| Data records |
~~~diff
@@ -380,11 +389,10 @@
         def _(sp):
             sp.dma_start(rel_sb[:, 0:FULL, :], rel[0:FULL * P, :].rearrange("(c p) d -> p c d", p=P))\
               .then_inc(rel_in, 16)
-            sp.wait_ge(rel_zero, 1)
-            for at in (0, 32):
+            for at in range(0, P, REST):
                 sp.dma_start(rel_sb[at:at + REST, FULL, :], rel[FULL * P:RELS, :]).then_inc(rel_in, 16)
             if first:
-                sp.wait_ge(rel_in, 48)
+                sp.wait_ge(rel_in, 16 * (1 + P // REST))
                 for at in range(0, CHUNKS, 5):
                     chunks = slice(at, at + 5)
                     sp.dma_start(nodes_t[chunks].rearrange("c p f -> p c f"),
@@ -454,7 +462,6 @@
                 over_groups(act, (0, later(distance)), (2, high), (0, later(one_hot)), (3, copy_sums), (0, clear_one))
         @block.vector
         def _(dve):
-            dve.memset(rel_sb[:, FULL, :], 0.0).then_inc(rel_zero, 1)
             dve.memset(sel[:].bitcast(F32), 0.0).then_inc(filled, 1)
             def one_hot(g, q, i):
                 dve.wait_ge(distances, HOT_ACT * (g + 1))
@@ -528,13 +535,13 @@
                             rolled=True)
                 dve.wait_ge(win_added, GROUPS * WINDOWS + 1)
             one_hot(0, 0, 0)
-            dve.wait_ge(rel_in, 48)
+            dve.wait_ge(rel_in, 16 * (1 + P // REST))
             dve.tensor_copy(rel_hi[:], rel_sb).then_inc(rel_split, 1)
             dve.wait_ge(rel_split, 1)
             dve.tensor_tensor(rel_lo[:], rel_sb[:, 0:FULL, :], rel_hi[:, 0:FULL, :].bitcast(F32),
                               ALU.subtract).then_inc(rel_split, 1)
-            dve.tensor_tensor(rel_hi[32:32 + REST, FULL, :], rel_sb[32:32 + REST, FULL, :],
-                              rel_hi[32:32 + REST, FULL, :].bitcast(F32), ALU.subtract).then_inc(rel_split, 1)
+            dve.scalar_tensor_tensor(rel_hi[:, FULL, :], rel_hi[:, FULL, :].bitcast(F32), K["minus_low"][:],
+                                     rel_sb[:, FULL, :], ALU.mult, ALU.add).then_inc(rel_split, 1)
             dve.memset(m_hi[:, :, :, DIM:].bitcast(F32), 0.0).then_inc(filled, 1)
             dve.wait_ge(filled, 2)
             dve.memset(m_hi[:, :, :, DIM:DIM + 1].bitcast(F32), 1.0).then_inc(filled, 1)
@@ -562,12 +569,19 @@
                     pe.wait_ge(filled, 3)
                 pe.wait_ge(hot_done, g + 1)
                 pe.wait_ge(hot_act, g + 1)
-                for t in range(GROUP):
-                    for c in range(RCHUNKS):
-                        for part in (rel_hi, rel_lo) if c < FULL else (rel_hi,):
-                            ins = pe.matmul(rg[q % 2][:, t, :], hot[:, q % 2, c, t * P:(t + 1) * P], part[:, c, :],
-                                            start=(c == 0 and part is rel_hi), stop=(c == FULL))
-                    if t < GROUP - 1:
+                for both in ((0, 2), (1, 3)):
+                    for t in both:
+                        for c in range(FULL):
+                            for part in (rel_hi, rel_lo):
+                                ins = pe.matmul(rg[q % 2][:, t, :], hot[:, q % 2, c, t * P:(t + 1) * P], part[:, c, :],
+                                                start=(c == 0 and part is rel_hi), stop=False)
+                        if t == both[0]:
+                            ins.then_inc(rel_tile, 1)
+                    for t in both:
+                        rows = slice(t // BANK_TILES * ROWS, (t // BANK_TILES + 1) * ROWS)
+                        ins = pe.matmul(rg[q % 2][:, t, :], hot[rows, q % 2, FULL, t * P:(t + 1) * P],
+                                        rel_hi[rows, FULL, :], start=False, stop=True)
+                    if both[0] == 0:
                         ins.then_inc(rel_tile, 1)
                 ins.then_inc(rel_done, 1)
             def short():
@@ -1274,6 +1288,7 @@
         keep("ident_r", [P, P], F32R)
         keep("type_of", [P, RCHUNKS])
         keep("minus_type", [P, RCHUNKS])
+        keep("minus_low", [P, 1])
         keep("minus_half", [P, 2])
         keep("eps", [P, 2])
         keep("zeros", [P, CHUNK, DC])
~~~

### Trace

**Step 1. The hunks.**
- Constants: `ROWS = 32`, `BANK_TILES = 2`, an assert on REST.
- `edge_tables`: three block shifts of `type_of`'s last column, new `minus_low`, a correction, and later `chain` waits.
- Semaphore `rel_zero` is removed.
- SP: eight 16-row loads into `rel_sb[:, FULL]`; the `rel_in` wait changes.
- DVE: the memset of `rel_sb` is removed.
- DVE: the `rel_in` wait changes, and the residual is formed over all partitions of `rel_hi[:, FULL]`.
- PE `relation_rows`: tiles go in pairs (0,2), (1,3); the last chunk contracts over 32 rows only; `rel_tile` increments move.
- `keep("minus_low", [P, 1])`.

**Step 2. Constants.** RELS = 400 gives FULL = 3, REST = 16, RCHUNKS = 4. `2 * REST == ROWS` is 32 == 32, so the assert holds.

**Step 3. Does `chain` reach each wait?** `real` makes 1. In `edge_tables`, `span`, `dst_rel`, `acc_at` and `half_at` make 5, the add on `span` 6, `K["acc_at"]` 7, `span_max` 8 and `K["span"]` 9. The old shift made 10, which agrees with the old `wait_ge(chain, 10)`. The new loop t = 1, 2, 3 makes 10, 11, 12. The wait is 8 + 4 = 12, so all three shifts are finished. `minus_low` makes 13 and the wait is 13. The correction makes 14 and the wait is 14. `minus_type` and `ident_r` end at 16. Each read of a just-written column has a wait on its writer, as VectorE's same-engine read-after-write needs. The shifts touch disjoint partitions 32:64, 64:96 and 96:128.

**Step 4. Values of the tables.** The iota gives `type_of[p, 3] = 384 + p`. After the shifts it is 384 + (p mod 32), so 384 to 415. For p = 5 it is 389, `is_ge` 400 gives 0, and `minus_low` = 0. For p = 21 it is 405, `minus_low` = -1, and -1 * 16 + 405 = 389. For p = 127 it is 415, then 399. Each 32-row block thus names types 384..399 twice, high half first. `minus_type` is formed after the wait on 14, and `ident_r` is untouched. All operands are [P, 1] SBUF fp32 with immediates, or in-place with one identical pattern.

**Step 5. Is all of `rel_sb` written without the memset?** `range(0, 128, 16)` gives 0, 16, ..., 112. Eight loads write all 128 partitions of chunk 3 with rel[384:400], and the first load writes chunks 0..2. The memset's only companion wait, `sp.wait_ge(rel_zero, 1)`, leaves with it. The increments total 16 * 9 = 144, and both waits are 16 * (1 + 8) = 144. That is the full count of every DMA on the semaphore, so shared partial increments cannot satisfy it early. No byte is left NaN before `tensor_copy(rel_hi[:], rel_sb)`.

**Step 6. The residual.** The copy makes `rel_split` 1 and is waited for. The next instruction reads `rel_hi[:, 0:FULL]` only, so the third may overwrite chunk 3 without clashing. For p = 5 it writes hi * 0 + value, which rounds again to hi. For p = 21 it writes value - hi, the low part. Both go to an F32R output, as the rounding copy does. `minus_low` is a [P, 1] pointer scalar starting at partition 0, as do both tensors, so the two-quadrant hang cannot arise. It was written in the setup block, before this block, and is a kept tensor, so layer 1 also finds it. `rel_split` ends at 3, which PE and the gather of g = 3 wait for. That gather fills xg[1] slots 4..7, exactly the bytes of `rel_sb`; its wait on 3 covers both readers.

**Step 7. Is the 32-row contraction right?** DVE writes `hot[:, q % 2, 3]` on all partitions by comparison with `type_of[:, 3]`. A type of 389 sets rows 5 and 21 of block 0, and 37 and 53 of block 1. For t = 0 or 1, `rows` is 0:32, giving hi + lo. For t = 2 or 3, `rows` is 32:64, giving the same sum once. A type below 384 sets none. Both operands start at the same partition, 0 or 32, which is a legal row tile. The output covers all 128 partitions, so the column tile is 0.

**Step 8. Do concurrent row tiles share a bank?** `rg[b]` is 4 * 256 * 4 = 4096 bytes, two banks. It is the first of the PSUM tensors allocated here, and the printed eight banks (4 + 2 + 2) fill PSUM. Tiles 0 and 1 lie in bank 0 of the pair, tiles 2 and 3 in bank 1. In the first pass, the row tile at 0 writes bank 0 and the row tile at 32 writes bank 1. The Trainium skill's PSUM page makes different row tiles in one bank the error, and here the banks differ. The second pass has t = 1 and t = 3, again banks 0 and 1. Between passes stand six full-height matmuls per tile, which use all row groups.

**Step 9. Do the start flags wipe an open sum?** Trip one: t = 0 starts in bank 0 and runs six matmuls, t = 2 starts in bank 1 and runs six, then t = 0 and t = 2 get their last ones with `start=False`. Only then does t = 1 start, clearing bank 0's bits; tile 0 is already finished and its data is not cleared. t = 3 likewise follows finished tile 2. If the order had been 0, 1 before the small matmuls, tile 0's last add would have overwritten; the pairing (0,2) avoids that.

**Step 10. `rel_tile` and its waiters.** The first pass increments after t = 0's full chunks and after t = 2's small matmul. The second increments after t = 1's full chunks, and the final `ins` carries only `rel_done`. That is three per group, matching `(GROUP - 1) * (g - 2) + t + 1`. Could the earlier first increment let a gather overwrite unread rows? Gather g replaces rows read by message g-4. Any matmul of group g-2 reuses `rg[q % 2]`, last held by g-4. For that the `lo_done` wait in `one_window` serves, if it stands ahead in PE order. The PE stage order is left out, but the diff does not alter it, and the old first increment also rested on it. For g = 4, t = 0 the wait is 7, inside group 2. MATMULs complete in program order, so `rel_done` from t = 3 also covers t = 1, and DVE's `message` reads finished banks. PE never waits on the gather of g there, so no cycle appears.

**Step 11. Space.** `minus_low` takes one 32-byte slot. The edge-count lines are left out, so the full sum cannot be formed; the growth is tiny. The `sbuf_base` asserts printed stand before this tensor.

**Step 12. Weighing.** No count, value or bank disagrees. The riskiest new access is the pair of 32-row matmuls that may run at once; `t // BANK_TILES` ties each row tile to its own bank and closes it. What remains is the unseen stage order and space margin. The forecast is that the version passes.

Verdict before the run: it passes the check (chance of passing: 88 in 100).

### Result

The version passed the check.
...
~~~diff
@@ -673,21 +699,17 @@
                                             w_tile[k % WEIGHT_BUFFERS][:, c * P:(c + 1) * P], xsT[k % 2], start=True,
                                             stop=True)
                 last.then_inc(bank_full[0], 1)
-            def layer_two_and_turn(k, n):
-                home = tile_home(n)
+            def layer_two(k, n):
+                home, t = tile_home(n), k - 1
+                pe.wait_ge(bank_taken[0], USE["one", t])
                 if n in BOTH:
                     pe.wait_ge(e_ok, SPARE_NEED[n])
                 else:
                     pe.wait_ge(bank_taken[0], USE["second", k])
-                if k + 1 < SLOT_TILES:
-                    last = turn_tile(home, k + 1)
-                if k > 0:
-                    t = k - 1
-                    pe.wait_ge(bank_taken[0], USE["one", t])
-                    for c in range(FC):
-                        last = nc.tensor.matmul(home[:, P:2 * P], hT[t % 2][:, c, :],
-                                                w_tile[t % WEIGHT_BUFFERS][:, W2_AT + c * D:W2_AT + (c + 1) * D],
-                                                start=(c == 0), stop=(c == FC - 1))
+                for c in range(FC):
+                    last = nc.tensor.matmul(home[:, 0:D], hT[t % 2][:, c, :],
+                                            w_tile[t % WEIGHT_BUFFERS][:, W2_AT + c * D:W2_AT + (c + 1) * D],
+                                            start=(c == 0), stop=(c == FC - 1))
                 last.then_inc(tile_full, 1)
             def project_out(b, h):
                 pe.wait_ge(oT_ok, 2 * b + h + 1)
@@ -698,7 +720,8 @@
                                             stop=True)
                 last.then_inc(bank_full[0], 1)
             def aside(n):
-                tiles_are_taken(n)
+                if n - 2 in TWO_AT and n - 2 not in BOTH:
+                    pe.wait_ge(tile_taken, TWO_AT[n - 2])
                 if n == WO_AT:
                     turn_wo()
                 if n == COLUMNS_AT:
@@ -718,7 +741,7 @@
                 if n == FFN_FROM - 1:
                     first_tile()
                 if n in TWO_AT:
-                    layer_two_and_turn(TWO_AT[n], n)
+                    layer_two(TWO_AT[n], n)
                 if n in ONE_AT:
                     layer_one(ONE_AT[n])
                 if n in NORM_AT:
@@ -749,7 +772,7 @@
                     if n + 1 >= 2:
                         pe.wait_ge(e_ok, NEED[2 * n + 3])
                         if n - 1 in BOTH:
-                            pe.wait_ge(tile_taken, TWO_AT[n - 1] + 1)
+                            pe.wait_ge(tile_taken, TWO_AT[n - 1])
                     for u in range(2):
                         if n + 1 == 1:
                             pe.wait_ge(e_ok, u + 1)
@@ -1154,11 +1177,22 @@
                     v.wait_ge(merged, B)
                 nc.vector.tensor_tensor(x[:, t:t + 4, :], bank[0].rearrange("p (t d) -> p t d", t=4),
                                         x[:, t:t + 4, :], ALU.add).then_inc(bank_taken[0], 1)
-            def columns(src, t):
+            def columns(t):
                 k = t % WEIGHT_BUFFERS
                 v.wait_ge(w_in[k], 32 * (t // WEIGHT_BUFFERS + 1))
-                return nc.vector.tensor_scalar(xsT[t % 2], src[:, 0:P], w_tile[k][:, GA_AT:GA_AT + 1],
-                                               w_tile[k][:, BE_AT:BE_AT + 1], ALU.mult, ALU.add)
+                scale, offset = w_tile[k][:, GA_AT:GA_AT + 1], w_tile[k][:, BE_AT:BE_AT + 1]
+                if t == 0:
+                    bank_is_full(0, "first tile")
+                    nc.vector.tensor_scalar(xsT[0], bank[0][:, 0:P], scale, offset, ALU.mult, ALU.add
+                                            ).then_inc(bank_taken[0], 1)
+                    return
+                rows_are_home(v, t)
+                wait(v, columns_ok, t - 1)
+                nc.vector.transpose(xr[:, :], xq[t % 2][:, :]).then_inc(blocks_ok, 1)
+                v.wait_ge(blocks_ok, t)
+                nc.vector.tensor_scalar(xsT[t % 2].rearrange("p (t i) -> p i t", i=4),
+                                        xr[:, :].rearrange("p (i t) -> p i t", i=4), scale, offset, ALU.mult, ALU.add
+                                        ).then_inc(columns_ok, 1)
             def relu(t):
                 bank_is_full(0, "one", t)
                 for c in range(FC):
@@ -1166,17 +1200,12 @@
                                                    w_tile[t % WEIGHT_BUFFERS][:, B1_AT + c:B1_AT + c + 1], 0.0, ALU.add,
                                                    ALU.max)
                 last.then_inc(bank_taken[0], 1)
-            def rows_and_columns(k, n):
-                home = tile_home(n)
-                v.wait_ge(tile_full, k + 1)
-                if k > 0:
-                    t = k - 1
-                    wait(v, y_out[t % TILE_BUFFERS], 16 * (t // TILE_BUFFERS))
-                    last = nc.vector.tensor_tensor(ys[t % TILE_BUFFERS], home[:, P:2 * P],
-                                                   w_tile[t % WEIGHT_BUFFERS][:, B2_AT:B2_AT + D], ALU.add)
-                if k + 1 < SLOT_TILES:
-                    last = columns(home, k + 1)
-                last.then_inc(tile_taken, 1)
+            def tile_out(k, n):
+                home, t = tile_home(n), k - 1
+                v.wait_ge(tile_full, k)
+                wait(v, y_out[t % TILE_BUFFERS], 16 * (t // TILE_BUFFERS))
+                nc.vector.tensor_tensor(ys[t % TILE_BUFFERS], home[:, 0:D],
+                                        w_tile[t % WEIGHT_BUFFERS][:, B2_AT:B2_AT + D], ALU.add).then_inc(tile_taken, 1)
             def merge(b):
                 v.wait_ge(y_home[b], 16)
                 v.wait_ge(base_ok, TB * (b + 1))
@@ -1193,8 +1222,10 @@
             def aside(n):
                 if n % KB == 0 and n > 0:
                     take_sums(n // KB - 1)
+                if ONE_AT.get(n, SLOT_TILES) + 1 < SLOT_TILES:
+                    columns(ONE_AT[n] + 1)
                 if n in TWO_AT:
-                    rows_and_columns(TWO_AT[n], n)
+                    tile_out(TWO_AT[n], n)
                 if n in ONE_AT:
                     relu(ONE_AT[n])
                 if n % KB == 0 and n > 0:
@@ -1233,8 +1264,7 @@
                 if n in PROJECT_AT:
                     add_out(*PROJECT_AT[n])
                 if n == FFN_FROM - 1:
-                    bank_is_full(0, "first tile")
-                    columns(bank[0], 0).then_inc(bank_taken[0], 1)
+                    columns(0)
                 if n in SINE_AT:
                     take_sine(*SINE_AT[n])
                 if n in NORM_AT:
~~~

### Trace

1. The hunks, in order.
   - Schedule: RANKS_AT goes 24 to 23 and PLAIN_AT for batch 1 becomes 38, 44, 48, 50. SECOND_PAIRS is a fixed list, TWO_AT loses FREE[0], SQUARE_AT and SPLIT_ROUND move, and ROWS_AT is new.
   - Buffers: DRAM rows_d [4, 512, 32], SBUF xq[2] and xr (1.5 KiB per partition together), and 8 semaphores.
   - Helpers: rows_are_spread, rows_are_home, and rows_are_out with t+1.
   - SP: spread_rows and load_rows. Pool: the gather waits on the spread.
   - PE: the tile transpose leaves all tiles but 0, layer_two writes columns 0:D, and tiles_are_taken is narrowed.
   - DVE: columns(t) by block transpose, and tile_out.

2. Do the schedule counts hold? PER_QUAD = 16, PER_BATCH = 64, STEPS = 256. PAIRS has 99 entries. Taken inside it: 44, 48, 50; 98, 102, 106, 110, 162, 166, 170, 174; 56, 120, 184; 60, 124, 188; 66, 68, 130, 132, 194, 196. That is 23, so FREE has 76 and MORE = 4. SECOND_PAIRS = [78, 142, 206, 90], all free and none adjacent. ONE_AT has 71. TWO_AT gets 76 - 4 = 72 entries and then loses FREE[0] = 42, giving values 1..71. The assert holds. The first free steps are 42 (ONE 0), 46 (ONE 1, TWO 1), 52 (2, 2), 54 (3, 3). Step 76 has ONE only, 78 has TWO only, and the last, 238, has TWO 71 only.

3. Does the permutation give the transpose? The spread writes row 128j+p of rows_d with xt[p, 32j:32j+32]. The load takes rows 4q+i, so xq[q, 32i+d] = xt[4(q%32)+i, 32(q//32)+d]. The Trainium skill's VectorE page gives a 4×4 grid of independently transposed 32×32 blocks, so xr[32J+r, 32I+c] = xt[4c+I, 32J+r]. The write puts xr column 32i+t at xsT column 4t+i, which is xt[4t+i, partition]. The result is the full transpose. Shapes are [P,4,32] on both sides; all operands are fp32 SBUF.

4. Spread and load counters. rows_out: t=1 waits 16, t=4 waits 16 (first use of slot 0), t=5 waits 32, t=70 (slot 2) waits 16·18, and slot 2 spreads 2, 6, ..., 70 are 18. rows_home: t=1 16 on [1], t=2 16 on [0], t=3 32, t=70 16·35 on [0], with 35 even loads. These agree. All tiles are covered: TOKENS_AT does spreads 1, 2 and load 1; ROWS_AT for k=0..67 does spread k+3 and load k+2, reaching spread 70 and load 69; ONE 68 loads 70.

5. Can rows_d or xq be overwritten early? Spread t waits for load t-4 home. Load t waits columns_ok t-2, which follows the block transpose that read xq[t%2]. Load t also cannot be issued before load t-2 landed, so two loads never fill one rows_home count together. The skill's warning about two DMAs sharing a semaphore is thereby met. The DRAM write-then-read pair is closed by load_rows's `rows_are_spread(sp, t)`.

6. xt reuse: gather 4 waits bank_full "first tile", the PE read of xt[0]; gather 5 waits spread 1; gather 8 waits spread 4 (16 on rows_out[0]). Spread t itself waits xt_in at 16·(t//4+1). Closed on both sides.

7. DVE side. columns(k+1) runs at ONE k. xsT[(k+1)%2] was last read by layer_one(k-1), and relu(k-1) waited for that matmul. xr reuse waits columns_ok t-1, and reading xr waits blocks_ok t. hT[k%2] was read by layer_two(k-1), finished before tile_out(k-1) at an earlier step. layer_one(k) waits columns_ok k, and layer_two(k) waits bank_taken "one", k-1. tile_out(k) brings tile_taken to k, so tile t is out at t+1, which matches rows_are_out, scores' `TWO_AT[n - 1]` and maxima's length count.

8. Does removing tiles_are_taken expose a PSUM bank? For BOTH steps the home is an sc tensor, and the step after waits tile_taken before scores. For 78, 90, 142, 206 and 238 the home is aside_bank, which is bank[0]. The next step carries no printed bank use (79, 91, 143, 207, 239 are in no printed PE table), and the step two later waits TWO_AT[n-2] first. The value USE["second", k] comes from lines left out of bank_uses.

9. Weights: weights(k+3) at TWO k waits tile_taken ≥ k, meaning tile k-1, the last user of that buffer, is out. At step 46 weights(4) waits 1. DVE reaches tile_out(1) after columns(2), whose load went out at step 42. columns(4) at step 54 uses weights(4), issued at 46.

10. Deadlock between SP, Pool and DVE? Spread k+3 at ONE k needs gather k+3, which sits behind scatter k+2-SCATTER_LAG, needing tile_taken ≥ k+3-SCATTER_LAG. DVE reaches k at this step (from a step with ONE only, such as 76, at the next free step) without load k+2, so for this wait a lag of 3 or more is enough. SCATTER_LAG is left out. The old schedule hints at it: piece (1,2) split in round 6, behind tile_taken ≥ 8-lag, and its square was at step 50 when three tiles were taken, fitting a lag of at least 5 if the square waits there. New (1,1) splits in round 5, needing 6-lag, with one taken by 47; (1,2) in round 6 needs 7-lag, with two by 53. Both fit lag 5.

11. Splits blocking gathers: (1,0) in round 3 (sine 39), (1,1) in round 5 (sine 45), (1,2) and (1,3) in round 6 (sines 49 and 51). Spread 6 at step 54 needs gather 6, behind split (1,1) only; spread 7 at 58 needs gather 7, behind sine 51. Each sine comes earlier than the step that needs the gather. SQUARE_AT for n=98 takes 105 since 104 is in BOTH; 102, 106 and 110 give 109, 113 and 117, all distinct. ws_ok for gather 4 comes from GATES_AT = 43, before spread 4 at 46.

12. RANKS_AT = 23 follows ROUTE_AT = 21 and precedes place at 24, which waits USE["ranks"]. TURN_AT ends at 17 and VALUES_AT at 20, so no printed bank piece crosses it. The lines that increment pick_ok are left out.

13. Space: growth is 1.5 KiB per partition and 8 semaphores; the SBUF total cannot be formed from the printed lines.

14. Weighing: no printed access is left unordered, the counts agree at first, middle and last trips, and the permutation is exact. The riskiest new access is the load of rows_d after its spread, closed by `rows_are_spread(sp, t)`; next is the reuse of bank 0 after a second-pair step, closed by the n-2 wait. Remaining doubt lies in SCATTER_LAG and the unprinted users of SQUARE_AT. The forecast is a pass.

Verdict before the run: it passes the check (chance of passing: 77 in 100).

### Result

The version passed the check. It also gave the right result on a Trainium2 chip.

| Problem to solve |
The stretch of entries above that starts with the line containing "wait changes, and" and goes on through the line containing "one identical pattern." is to be transcribed exactly, and no other line is to be transcribed.

| Written solution |
- DVE: the `rel_in` wait changes, and the residual is formed over all partitions of `rel_hi[:, FULL]`.
- PE `relation_rows`: tiles go in pairs (0,2), (1,3); the last chunk contracts over 32 rows only; `rel_tile` increments move.
- `keep("minus_low", [P, 1])`.

**Step 2. Constants.** RELS = 400 gives FULL = 3, REST = 16, RCHUNKS = 4. `2 * REST == ROWS` is 32 == 32, so the assert holds.

**Step 3. Does `chain` reach each wait?** `real` makes 1. In `edge_tables`, `span`, `dst_rel`, `acc_at` and `half_at` make 5, the add on `span` 6, `K["acc_at"]` 7, `span_max` 8 and `K["span"]` 9. The old shift made 10, which agrees with the old `wait_ge(chain, 10)`. The new loop t = 1, 2, 3 makes 10, 11, 12. The wait is 8 + 4 = 12, so all three shifts are finished. `minus_low` makes 13 and the wait is 13. The correction makes 14 and the wait is 14. `minus_type` and `ident_r` end at 16. Each read of a just-written column has a wait on its writer, as VectorE's same-engine read-after-write needs. The shifts touch disjoint partitions 32:64, 64:96 and 96:128.

**Step 4. Values of the tables.** The iota gives `type_of[p, 3] = 384 + p`. After the shifts it is 384 + (p mod 32), so 384 to 415. For p = 5 it is 389, `is_ge` 400 gives 0, and `minus_low` = 0. For p = 21 it is 405, `minus_low` = -1, and -1 * 16 + 405 = 389. For p = 127 it is 415, then 399. Each 32-row block thus names types 384..399 twice, high half first. `minus_type` is formed after the wait on 14, and `ident_r` is untouched. All operands are [P, 1] SBUF fp32 with immediates, or in-place with one identical pattern.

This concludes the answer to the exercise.